What This Means For You
- Switch from Q4_K_M to Q5_K_M on Llama 4 Scout if you are on a 24GB single GPU and experiencing repetition loops, because Q5_K_M fits within 24GB VRAM on Scout with minimal CPU offloading while eliminating most of the attention precision degradation that causes repetition artifacts at Q4_K_M.
- Do not increase repeat_penalty above 1.15 as a primary fix for quantization-induced repetition loops, because the penalty increase compensates for degraded attention history tracking by suppressing token diversity globally, which reduces response quality on elaborative tasks in ways that are harder to notice than the repetition loops it partially fixes.

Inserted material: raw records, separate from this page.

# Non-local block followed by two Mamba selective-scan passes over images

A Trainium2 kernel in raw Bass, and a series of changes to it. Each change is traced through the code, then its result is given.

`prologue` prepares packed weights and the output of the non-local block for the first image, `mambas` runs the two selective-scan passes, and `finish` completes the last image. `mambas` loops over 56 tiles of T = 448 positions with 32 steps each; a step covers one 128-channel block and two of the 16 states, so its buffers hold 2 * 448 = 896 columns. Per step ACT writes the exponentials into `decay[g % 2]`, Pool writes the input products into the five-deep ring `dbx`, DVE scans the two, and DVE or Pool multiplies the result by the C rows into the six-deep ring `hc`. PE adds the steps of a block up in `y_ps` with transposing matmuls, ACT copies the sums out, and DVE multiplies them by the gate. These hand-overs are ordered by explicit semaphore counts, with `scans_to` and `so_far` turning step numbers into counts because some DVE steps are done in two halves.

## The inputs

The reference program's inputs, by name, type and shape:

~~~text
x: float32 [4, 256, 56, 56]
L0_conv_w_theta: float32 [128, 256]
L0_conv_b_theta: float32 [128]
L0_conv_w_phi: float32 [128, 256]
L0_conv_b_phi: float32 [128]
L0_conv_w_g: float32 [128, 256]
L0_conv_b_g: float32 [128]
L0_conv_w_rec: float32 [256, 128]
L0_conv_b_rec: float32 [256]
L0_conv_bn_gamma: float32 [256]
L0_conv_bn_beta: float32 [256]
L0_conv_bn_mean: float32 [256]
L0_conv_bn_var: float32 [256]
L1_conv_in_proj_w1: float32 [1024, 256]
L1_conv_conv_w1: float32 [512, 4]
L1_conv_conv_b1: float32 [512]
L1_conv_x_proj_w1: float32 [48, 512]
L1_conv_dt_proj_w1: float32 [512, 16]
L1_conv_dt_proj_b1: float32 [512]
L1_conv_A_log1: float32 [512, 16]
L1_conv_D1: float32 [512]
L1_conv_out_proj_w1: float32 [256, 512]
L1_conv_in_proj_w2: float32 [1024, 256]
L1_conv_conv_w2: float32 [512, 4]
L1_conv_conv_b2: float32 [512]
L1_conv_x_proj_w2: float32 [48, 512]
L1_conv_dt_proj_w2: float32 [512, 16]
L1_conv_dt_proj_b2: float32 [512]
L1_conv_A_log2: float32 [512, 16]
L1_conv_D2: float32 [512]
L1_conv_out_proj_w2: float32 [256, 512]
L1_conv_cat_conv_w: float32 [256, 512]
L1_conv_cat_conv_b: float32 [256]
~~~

- Set num_ctx to match your actual use case rather than maximizing it to the model’s theoretical context window, because longer context windows require the degraded attention mechanism to track more token history and worsen quantization-induced repetition artifacts at Q4_K_M on Scout’s MoE architecture.
- Treat Q4_K_M as a VRAM emergency quantization level for Scout specifically, not a quality-neutral size reduction: the same quantization level that runs adequately on dense models introduces MoE routing degradation on Scout that produces output quality issues beyond repetition, including inconsistent reasoning depth across similar prompts, that Q5_K_M and above avoid.